А парням это только и нужно, заводят старика.
- Что же, Почти Дед, тебе советская власть не нравится?
- Мне она не мешает. К ней приспособиться, она не тронет. Поддакивай.
Нас-то, расскажу, в деревне двух обзывали кулаками. Вывели как
эксплуататоров. Тот-то посмышленей, не ерепенился, за нож не хватался.
Молчком-молчком, одного подмажет, другому поддакнет. Перековался в
середняки... Э, чего обижаться. Сам дурака свалял. Сейчас-то живу неплохо
(он - местный житель, изба своя, жена - сибирячка). А мой друг в России
ворочает делами. Начальничек. Ездил на родину я, в деревню. В город
заезжал к нему. Богато живет, усадьба, сад. В кулак повздыхали, посмеивался
надо мной. Чего обижаться? Живем.
- Смелые вы стали.
- А чего? Язык на цепь не посадишь.
- Э, Почти Дед, какие у тебя взгляды! При социализме протянешь, а в
коммунизм не пустят.

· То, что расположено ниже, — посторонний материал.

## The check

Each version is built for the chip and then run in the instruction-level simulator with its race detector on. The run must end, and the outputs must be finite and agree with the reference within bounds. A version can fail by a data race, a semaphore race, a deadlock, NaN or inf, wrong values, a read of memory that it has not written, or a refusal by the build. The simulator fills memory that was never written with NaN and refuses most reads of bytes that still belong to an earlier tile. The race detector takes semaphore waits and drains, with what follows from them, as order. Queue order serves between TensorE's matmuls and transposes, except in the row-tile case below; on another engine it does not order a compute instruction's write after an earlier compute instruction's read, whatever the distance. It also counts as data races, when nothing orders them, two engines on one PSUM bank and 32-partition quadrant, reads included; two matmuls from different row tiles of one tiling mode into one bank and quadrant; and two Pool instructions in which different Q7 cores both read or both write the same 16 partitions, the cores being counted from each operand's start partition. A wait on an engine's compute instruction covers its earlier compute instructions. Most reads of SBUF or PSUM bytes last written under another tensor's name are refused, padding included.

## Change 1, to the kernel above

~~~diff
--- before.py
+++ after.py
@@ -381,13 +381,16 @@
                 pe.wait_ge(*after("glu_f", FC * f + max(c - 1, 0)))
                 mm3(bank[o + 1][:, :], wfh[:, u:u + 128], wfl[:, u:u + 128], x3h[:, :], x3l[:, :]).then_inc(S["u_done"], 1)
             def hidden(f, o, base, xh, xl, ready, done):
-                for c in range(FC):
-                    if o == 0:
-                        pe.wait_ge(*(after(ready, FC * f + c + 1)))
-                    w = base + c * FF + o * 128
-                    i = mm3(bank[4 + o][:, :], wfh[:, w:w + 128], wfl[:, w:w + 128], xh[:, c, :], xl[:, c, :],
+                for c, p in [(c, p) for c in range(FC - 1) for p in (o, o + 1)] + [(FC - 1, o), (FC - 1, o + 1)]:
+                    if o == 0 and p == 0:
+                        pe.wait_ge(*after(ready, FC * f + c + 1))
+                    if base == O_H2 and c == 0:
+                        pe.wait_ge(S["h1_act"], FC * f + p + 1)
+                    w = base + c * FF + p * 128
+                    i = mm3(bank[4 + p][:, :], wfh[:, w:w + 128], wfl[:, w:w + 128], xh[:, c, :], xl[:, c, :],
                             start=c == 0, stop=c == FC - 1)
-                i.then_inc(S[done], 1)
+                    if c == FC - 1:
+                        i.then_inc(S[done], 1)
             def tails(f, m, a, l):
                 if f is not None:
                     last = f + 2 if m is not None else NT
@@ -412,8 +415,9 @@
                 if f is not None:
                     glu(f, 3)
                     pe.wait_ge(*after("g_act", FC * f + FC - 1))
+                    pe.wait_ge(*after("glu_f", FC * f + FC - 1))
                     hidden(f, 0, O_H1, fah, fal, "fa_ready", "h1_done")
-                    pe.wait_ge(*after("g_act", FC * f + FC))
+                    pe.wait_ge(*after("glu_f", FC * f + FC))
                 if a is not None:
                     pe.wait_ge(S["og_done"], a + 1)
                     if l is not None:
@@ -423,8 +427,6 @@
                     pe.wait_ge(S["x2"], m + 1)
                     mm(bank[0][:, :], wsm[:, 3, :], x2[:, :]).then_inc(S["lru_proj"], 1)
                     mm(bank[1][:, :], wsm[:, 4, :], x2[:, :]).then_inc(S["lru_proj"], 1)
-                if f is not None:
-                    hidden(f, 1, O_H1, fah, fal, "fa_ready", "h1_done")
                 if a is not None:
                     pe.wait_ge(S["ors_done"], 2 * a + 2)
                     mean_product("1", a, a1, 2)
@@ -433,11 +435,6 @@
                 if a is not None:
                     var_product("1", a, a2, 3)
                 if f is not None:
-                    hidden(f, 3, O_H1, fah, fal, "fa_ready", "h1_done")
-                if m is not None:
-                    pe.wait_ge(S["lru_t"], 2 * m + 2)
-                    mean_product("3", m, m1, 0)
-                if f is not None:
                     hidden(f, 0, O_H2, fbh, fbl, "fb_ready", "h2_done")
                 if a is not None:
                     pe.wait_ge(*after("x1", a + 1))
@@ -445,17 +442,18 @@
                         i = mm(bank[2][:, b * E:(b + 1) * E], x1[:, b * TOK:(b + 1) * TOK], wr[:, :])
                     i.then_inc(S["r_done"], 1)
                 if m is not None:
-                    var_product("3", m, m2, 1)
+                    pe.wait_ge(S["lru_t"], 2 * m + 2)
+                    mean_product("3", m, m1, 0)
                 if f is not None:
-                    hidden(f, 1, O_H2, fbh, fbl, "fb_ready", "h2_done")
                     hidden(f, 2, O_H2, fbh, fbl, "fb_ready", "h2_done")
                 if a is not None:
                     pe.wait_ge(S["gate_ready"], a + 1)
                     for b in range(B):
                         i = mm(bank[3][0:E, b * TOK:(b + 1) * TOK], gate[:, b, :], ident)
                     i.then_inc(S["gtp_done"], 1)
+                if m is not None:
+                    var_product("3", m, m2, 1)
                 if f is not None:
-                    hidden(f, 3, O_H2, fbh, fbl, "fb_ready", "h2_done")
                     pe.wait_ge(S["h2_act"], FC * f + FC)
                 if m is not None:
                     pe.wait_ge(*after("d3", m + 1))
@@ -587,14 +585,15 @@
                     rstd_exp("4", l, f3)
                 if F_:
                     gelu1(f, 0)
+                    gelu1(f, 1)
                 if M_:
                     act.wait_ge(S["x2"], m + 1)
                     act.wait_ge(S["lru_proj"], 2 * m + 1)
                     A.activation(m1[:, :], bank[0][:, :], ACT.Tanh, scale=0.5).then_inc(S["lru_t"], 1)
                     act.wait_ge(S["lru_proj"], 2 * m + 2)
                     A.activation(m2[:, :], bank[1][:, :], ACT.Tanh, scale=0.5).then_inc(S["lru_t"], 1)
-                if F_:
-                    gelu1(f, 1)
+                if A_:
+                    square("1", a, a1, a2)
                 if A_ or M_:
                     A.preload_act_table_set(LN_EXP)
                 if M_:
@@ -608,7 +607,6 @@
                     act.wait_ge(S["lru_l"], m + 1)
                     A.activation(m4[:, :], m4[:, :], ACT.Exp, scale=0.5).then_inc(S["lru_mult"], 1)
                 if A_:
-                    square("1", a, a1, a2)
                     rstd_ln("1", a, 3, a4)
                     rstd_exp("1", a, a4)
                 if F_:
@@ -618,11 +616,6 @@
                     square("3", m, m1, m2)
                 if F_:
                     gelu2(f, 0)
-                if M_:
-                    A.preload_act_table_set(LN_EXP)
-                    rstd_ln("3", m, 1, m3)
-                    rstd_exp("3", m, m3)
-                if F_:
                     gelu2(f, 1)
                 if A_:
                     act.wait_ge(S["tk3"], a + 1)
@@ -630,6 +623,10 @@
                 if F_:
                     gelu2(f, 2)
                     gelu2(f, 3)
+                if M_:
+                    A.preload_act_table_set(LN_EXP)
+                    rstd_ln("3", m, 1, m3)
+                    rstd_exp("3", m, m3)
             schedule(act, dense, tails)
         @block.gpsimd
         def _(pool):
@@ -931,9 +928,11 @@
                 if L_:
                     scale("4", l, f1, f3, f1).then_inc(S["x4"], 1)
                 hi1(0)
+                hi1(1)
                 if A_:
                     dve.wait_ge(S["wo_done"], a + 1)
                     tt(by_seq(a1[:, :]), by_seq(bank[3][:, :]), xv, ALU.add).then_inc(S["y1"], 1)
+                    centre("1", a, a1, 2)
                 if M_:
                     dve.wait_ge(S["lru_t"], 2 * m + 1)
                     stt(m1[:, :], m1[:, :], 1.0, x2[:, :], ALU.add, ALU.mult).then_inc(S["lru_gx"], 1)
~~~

Социализм - это мы перетряхиваем свою одежонку,
душонку. Помоемся, почистимся, грязишку из себя выхаркнем и в коммунизм.
А ты  - поддакивай.
- А я, сынки, скоро помру,- наивно-мудро говорит старик...

Отработали час сверурочно. Вернулся в общежитие поздно.
Открываю дверь в комнату. Веселый смех. На минуту стихает при моем
появлении. Посреди комнаты Колька Вальцев театрально вскинул правую руку,
а левой держит перед глазами блокнотик:
- Человек!.. Да его, товарищи, ни на какие брильянты, золото, товарищи,
не разменяете! В каждом человеке есть хорошее - честь и слава тому, кто
увидит и откроет для окружающих это прекрасное в человеке, в молодом
человеке, у которого вся жизнь впереди. И жизнь одна - так не надо
холодно подходить к решению его судьбы. Откройте, пробудите в нем хорошее!
Скобочки. М. М. на собрании. Здесь не разобрать. У нашего писателя ...
почерк.
Неосторожно оставил записную книжку в тумбочке.
- Отдай!
- Мы почитаем. Приятно видеть живого писателя. Мы-то думаем, что он
пишет... Анекдот. Суд разбирает дело о разводе. Спрашивают старушку о
причине такого шага важного. Она говорит, мол, у деда, как американский
спутник: не успеет подняться и уже падает... Парень все берет на
промокашку. Почему автоводоворот, а не автоворот? Правильно ли мы говорим?
Вот это деятель у нас живет!
- Отдай!- я подхожу к Вальцеву.
- Школьничек исследует жизнь. Хочет книжечки писать... Ну как же...
Брось, клади кирпичи, будешь класть,- говорит он радостно-злорадно,-
ишь, думает, мы будем разгружать цементик, травить себя табаком и водкой,
а он, чистоплюй, это опишет, коньячок потягивая.
- Это ты лишнее, Колька,- обрывает Славка,- писуй и ты...
Перед самым сном Вальцев начал обьяснять свой поступок. Любопытно почитать.
Немножко зло забрало, что у тебя есть особенный интерес, цель. Вошел
в азарт, ну и хотел поиздеваться. Удара твоего не ожидал. Пиши, черт
с тобой. Может, что и получится, нас вспоминай. А в получку за подбородок
попытаю взять реванш. Трезвому не хочется драться.